5. Securely archive data in a timely fashion
Minimizing the amount of data stored by manufacturers is not only good housekeeping, but it also reduces the amount of information that is available to an attacker that has gained access to those devices. If data is no longer needed – for example, a former client’s contract or project blueprints – it should be encrypted and moved to an offline storage device for long-term archiving.
6. Regularly monitor activity across user accounts
Monitoring user behavior for anomalous or suspicious activity is one of the quickest way to detect a breach before it can cause extreme damage. If suspicious activity is identified, all parties involved should be notified immediately. Even with other protections in place, vigilant monitoring is still often the fastest way to identify a compromise. Be on the lookout for signals such as credentials be used on multiple machines, employees accessing databases or directories they’ve never accessed before, or employees logging in at off-hours when they normally wouldn’t be conducting business.
7. Change all passwords following news of a possible data breach
Unfortunately, data breaches to well-known franchises seem to regularly make news headlines. If your manufacturing firm is using a service that has been breached, such as a free online cloud storage service, the most important first step is to change all associated passwords. By doing so, you ensure that your credentials are useless, even if stolen.
8. Manage privacy settings for mobile applications and online accounts
While it may seem like a daunting task in today’s day and age, keeping up with the privacy settings for different accounts and applications is critical, especially with the popularity of BYOD in the workplace. By doing so, you ensure that companies (or individuals) do not have access to private, sensitive information about yourself or the business’s IP.

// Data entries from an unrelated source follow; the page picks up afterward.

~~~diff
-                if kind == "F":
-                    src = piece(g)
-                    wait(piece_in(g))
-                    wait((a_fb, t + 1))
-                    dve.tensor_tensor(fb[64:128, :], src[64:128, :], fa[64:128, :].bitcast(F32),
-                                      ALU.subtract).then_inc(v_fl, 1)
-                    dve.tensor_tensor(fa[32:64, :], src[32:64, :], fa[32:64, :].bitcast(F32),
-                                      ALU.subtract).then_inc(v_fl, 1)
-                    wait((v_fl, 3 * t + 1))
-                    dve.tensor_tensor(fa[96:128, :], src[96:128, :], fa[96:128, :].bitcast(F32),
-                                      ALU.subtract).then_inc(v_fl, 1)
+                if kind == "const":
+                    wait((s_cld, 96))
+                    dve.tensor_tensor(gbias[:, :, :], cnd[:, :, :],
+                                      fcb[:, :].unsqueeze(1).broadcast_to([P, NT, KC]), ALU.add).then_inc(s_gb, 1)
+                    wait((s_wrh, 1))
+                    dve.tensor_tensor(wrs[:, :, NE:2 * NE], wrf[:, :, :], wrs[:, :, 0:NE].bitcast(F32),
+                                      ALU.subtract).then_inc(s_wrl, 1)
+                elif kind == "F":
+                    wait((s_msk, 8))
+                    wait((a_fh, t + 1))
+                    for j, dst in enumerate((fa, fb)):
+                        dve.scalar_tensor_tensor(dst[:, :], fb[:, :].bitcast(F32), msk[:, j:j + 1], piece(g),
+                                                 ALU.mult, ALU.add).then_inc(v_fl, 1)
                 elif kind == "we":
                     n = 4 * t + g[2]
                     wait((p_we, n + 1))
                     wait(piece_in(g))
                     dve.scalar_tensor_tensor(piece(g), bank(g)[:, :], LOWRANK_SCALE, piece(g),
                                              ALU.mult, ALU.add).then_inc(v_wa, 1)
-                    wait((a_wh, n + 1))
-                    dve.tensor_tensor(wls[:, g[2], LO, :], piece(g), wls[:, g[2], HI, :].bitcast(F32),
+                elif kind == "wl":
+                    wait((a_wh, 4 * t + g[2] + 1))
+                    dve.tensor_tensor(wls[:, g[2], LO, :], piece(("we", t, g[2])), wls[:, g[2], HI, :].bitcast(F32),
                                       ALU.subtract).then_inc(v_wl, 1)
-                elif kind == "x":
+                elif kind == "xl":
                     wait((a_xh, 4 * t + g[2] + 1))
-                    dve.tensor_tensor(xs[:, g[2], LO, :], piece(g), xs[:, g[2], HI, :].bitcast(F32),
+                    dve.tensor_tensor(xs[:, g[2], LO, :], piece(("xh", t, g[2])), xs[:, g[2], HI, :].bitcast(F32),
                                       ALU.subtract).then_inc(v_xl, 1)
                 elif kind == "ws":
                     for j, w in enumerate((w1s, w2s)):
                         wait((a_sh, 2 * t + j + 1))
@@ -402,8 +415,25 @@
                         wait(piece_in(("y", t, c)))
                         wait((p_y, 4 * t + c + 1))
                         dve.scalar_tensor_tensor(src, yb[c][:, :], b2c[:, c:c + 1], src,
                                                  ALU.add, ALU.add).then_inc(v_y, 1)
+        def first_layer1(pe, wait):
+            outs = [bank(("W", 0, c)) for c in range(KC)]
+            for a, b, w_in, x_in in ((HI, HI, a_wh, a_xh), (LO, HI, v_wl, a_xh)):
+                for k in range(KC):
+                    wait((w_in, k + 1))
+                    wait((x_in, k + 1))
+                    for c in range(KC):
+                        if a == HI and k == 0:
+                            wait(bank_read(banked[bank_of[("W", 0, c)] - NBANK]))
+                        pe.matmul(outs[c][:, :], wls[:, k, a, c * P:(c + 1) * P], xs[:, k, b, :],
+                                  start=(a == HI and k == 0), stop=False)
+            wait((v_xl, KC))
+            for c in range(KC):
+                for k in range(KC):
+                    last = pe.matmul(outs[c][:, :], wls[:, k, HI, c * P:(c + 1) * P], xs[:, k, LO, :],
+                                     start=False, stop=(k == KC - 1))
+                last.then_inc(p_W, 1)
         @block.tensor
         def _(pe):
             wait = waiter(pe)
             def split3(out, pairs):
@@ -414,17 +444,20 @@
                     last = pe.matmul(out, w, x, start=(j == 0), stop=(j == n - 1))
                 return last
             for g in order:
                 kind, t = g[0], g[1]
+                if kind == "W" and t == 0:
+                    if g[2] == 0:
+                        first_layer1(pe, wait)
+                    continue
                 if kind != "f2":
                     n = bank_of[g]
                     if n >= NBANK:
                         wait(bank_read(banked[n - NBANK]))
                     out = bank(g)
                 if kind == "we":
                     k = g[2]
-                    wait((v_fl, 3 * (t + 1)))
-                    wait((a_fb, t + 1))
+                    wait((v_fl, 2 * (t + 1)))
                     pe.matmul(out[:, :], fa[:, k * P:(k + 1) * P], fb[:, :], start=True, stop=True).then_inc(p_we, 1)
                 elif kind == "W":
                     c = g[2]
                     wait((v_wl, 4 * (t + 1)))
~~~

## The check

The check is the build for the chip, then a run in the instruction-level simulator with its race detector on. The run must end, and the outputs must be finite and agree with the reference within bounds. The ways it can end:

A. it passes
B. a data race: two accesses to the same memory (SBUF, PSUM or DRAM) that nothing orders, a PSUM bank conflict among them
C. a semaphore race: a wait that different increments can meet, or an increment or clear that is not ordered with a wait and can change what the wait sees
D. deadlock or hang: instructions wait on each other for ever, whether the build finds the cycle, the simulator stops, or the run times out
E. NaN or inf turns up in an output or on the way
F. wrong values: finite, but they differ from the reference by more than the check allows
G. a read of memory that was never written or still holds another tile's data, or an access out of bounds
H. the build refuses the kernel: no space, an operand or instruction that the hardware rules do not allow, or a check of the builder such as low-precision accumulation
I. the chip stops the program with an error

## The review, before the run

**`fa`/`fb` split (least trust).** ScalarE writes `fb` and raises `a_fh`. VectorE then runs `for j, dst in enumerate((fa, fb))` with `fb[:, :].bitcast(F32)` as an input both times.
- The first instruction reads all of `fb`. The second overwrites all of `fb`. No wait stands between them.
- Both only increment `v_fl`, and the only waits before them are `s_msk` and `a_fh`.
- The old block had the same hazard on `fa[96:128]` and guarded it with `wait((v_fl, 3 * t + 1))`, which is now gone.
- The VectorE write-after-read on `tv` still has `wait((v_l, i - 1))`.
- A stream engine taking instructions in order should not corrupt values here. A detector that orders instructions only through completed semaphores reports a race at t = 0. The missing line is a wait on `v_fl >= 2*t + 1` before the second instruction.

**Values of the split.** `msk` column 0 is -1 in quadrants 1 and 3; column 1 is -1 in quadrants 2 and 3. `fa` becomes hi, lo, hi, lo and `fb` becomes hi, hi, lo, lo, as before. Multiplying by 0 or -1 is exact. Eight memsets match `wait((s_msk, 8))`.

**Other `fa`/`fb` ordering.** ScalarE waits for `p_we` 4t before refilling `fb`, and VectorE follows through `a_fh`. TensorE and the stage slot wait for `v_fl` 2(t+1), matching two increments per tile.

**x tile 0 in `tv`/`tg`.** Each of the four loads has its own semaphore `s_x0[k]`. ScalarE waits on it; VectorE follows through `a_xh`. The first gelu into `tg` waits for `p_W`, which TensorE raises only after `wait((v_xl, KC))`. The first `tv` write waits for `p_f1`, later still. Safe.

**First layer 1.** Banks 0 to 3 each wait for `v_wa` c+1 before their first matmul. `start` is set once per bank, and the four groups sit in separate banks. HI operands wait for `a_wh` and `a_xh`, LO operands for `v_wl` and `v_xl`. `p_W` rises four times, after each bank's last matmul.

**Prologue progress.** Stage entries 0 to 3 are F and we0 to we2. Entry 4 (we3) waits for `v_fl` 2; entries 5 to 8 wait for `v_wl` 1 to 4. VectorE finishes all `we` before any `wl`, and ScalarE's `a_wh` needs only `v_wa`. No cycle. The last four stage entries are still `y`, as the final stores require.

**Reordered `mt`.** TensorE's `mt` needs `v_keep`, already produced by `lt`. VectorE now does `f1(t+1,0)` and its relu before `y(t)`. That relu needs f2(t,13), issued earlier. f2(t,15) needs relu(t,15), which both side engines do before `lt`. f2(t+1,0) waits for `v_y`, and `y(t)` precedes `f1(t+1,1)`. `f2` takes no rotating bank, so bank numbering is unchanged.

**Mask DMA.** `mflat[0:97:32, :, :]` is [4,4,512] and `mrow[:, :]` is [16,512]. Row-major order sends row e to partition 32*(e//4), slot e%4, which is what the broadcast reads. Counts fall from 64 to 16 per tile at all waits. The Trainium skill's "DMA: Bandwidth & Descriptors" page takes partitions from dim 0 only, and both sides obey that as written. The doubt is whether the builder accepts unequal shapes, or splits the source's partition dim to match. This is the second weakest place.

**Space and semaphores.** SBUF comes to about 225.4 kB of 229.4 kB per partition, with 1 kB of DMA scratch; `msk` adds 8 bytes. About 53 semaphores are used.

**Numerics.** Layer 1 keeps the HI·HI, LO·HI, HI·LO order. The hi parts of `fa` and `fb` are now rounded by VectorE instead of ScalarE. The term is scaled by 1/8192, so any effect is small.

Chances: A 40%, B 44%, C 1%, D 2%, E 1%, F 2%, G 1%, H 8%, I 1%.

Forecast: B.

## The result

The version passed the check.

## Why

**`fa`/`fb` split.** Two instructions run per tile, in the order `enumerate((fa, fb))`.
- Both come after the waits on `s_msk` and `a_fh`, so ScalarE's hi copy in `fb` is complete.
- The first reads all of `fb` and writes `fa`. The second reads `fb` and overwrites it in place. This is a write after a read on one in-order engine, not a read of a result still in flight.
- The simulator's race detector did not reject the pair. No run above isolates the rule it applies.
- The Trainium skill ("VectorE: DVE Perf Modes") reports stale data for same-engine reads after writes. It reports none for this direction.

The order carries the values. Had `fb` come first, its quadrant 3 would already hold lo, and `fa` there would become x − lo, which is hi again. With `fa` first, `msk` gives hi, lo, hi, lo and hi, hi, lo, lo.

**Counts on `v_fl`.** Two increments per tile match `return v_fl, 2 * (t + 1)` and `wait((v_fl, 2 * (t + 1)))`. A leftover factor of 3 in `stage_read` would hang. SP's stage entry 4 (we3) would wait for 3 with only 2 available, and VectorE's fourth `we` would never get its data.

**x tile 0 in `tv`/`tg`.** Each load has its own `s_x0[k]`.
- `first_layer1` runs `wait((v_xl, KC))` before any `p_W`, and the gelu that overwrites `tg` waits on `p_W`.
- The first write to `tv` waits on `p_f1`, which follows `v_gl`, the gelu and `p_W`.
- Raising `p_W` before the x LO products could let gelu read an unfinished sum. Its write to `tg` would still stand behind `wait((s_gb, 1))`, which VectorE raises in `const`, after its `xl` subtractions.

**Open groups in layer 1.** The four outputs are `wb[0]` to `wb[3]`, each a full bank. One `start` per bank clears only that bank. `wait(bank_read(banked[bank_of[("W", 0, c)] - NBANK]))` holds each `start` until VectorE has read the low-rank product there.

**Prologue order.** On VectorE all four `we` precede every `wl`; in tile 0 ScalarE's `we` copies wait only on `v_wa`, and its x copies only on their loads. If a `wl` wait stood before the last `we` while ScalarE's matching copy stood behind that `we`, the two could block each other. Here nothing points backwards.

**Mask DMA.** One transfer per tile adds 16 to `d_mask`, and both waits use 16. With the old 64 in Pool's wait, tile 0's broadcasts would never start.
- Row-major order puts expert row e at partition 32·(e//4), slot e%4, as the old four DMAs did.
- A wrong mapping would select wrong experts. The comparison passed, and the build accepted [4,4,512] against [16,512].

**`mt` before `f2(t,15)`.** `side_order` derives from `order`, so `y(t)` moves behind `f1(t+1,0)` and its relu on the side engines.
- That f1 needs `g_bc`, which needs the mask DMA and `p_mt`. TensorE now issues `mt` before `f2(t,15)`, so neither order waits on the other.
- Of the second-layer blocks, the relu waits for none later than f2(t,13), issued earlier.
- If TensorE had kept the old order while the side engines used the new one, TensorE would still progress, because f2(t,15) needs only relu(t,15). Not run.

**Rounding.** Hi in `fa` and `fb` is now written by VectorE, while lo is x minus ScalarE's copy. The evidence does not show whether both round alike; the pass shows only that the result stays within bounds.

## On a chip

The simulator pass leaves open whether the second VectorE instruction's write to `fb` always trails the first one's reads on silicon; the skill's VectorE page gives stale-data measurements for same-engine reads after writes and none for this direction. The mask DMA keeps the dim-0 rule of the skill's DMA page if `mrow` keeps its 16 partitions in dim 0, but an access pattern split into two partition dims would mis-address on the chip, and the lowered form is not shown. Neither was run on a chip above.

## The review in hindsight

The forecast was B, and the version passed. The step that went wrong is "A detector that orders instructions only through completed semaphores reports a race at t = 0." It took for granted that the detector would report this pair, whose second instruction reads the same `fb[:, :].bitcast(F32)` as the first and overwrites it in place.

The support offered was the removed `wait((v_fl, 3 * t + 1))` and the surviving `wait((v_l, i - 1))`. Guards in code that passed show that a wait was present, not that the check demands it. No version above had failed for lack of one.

9. Put device controls in place for removable media
Although the majority of IT security focuses on protecting against external attackers it’s important not to forget about malicious insiders. Ensure you have controls in place for removable media to prevent any employees from accessing and siphoning sensitive intellectual property from inside your network. Ideally having software that automates the process with policy-based usage controls for removable media devices, including alerts, prompts, or blocks when risky behavior is attempted will be very effective at mitigating the insider threat.
10. Learn to recognize and avoid phishing attacks
Social engineering tactics, particularly phishing attacks, are an incredibly popular tactic for cyber criminals. It’s often faster and easier for an attacker to trick another person into taking a desired action rather than conducting complex, manual hacking attacks themselves. Phishing attacks typically have telltale signs such as unfamiliar senders, strange domain names, spoofed web pages or emails, and messages with links or attachments that weren’t requested. Train yourself and your employees to better identify phishing attacks, and avoid messages that appear suspect.
In today’s highly competitive global economy, IP is key to a manufacturer’s success. To excel in the industry, data protection – even if it’s as simple as good password hygiene and patch management – must be implemented across all internal departments and third-party contractors, who also handle the IP. This is your business’s crown jewel, so protecting it should be prioritized across the entire organization.